A través de la Resolución Conjunta 50/2025, el gobierno de Javier Milei —que ya le puso candado a varias oficinas y cambió el café por mate cocido— avanza con el plan de achique. La idea no es nueva, pero sí más prolija: cada organismo público que quiera deshacerse de personal deberá presentar su plan a dos comités de guardianes tecnocráticos que dirán si se puede soltar lastre o si hay que seguir remando con el barco lleno.

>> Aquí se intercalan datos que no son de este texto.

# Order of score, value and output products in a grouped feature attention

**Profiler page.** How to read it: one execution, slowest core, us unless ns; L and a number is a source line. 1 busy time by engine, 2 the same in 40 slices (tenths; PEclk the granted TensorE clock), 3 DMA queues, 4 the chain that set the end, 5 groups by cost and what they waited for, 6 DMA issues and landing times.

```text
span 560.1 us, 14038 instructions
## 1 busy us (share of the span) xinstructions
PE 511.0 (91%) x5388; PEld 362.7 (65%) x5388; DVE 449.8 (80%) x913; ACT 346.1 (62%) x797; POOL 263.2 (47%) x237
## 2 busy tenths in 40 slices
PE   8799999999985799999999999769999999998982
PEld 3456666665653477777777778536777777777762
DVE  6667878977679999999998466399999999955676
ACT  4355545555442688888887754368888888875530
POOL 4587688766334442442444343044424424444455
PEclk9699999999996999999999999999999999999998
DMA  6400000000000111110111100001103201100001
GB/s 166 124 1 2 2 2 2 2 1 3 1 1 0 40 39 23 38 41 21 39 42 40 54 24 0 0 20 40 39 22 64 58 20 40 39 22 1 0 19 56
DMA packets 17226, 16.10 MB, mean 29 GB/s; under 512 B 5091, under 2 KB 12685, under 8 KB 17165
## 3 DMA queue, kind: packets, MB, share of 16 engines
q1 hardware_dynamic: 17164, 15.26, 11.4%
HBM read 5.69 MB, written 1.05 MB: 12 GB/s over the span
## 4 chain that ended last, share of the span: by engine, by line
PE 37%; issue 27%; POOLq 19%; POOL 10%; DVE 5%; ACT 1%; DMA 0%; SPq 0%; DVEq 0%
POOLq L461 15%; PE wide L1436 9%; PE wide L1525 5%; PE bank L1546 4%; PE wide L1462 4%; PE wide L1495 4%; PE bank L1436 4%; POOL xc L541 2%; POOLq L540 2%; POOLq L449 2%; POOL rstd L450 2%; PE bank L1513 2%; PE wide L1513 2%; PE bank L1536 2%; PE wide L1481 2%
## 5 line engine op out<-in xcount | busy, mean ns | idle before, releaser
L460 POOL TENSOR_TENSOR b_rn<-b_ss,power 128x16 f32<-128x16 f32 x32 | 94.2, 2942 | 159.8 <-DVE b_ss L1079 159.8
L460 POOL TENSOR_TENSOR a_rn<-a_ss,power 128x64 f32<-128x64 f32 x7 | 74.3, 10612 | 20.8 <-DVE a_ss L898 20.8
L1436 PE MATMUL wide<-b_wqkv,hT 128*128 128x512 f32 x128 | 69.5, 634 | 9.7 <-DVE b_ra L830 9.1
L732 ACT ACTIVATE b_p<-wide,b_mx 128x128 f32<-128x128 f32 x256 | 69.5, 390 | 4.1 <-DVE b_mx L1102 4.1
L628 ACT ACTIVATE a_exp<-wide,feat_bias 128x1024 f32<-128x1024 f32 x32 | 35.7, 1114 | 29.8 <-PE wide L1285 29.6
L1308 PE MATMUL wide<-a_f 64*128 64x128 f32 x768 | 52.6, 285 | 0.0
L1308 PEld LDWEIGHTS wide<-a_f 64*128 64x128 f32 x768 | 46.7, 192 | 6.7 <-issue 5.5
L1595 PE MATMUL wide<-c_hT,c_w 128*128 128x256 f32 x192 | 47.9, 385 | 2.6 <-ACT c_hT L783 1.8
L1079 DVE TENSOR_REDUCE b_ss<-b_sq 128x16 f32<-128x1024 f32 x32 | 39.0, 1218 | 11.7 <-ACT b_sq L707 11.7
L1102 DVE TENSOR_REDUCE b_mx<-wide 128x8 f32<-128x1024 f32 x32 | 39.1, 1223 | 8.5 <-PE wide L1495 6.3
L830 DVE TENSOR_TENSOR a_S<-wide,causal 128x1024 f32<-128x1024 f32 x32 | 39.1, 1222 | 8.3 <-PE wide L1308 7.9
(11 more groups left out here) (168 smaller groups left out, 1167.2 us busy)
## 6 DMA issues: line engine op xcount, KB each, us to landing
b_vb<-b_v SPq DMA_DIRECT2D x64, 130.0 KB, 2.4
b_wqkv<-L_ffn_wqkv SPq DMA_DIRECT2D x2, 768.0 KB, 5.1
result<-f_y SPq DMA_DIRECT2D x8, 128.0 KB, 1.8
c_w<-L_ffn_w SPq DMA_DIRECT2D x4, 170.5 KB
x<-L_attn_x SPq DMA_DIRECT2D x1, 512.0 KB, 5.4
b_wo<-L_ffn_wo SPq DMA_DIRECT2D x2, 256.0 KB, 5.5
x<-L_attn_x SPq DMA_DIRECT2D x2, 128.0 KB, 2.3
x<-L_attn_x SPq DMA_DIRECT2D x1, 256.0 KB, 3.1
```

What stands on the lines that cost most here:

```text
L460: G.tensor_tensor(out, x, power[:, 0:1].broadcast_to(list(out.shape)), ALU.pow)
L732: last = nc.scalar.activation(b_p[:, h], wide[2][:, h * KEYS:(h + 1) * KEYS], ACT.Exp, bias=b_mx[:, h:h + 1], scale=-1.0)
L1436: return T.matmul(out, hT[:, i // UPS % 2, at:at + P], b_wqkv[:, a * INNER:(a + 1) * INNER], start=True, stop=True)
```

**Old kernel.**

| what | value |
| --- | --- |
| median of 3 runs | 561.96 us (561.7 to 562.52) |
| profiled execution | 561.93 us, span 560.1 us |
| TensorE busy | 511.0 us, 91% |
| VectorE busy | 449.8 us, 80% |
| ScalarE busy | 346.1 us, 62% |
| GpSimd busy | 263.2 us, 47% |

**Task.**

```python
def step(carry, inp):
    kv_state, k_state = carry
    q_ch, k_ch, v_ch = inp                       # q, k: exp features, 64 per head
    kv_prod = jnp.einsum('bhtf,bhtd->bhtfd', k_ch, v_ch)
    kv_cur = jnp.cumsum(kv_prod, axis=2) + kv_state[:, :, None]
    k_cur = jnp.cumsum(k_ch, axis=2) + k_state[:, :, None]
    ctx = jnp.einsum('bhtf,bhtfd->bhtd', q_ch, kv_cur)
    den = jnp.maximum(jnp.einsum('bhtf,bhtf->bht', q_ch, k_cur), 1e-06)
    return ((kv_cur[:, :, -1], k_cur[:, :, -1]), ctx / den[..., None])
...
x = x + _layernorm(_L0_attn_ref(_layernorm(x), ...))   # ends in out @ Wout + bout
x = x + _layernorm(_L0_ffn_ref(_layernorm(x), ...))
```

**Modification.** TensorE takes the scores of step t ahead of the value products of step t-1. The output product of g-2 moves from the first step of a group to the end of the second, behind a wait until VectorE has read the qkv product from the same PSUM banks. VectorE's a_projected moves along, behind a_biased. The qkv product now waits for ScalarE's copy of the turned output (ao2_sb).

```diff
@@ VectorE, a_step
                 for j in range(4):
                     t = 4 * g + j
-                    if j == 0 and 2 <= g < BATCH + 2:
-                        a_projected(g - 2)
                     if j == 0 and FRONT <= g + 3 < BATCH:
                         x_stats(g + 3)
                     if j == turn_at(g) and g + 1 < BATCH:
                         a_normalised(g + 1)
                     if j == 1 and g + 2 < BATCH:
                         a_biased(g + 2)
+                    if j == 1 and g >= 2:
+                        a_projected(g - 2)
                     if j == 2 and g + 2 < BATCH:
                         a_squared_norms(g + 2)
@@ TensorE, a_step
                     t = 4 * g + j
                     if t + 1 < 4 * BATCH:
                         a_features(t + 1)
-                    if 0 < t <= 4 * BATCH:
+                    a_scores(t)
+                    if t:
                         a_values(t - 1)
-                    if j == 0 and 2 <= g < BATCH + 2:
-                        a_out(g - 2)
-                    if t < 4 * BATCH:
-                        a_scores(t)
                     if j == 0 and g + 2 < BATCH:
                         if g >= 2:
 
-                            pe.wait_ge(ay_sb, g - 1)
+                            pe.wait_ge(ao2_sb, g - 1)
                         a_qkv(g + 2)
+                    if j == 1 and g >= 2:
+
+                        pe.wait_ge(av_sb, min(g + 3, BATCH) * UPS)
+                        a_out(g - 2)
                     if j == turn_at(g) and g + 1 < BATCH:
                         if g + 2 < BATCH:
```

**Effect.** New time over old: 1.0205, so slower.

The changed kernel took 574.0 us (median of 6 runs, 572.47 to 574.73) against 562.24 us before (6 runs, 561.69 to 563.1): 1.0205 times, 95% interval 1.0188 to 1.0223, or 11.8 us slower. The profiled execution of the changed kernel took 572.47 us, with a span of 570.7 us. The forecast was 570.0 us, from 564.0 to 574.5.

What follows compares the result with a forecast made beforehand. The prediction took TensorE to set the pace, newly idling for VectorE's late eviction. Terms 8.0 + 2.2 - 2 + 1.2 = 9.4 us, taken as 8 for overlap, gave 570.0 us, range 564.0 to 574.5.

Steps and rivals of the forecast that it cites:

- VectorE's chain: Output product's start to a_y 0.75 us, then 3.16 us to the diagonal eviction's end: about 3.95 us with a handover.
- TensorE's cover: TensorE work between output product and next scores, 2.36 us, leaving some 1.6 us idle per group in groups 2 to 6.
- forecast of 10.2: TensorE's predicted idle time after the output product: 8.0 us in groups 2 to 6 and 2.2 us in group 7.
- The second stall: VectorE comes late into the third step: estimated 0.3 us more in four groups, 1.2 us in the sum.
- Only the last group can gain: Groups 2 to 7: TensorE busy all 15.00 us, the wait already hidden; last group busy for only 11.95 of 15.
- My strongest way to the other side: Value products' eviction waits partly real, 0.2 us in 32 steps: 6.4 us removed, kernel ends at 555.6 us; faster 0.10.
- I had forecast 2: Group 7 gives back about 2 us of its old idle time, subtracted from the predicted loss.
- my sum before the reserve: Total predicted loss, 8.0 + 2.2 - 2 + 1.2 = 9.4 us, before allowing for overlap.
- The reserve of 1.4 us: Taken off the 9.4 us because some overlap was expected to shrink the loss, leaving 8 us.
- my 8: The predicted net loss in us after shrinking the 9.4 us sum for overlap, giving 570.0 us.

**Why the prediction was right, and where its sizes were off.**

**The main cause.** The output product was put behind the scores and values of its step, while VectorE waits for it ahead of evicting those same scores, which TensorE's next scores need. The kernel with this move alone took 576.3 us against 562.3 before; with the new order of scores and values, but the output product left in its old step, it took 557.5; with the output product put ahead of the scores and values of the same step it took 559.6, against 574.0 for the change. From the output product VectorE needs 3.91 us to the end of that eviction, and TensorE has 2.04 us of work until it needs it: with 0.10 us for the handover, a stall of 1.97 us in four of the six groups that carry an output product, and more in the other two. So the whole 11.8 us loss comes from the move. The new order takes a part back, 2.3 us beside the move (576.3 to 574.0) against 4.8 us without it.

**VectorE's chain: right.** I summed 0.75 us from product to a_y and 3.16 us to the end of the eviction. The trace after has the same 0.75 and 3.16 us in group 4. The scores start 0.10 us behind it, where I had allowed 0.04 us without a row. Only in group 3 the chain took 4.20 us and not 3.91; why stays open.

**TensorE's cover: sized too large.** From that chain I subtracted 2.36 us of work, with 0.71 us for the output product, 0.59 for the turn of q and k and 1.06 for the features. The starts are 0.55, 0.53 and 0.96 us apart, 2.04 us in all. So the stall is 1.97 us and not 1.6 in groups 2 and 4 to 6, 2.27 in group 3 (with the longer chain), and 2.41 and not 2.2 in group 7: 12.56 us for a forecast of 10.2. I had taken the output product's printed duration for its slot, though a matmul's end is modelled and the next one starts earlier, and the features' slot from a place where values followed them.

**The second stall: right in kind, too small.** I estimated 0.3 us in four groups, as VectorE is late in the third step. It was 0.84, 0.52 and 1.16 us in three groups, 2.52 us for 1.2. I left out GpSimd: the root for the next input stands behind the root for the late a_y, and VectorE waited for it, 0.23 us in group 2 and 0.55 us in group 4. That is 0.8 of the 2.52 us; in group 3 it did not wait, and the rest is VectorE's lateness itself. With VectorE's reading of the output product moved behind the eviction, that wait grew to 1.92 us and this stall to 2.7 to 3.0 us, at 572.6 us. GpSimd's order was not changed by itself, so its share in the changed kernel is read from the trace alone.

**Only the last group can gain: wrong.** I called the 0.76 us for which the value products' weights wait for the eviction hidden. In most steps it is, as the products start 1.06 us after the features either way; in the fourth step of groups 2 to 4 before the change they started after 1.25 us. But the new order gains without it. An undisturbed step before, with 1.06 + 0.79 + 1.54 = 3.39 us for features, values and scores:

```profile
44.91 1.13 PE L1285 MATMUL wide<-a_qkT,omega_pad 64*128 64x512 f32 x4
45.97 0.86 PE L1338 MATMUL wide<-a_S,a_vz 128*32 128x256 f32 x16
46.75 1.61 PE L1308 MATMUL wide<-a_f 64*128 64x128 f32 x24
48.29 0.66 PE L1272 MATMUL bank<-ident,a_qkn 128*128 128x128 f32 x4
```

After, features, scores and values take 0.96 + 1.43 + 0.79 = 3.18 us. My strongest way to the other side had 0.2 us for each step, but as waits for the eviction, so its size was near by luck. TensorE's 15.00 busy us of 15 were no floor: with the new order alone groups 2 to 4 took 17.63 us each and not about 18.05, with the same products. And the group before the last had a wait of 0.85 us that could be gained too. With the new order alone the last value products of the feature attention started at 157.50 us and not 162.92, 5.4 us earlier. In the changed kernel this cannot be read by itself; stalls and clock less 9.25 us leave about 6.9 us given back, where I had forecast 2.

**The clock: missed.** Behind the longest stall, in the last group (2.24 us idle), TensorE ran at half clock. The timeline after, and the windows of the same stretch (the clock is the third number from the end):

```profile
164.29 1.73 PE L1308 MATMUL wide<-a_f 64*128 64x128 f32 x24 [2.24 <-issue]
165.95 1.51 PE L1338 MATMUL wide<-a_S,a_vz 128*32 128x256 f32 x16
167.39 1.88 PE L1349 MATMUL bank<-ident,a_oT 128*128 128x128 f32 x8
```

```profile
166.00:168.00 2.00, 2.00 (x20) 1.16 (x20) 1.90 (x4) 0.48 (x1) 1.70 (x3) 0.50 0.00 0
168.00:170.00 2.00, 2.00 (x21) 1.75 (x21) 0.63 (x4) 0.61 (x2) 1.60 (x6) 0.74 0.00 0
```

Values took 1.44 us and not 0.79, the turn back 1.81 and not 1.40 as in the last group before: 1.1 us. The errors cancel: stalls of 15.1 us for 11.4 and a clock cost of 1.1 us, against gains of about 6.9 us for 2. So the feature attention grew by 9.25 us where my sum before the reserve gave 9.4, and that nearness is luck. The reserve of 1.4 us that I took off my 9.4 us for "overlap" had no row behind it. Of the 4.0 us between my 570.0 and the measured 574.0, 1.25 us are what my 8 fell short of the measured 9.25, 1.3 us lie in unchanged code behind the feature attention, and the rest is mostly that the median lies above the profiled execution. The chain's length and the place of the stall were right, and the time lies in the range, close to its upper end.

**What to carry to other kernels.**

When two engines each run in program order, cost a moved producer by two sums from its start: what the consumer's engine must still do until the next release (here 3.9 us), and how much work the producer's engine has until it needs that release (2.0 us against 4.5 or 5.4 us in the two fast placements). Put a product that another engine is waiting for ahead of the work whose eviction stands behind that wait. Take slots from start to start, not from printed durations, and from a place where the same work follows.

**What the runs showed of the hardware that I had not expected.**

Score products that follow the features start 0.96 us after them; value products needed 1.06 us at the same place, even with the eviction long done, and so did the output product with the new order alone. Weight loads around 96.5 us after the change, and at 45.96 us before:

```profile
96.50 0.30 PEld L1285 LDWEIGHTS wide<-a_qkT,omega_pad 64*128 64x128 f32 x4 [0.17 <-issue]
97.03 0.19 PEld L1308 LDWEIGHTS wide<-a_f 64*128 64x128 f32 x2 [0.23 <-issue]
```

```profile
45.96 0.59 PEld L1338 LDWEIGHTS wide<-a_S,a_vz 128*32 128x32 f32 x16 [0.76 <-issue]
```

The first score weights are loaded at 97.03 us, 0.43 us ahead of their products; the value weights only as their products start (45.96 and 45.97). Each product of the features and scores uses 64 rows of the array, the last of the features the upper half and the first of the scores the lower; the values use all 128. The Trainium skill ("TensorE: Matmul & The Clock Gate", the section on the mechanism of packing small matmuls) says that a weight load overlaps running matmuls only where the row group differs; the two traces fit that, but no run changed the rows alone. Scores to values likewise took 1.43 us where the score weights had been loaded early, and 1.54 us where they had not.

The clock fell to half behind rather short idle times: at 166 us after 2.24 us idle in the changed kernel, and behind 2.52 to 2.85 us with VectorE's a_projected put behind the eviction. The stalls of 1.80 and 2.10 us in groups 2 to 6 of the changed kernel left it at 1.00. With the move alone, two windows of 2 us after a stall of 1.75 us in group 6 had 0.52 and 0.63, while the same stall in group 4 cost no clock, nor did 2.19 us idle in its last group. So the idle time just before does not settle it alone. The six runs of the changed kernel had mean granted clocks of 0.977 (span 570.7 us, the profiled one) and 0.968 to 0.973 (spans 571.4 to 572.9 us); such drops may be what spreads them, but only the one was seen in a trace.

La Subsecretaría de Presupuesto verá si hay dinero suficiente para la despedida, mientras que la de Modernización del Empleo Público evaluará si el trámite está bien presentado y no les colaron un PowerPoint de 2003. Todo en formato digital, por supuesto, porque si hay algo que no se negocia es la eficiencia, aunque se esté desmantelando al Estado desde adentro.
Y si bien la palabra “voluntario” suena linda, no faltará el que se sienta como en una rifa donde el premio es el desempleo. Mientras tanto, en los pasillos de la administración pública se empieza a escuchar con más fuerza la frase: “¿Y vos, te vas o te quedás?”. Porque en esta nueva etapa, cada escritorio vacío es una victoria contable… y cada Excel actualizado, una lágrima de burócrata menos.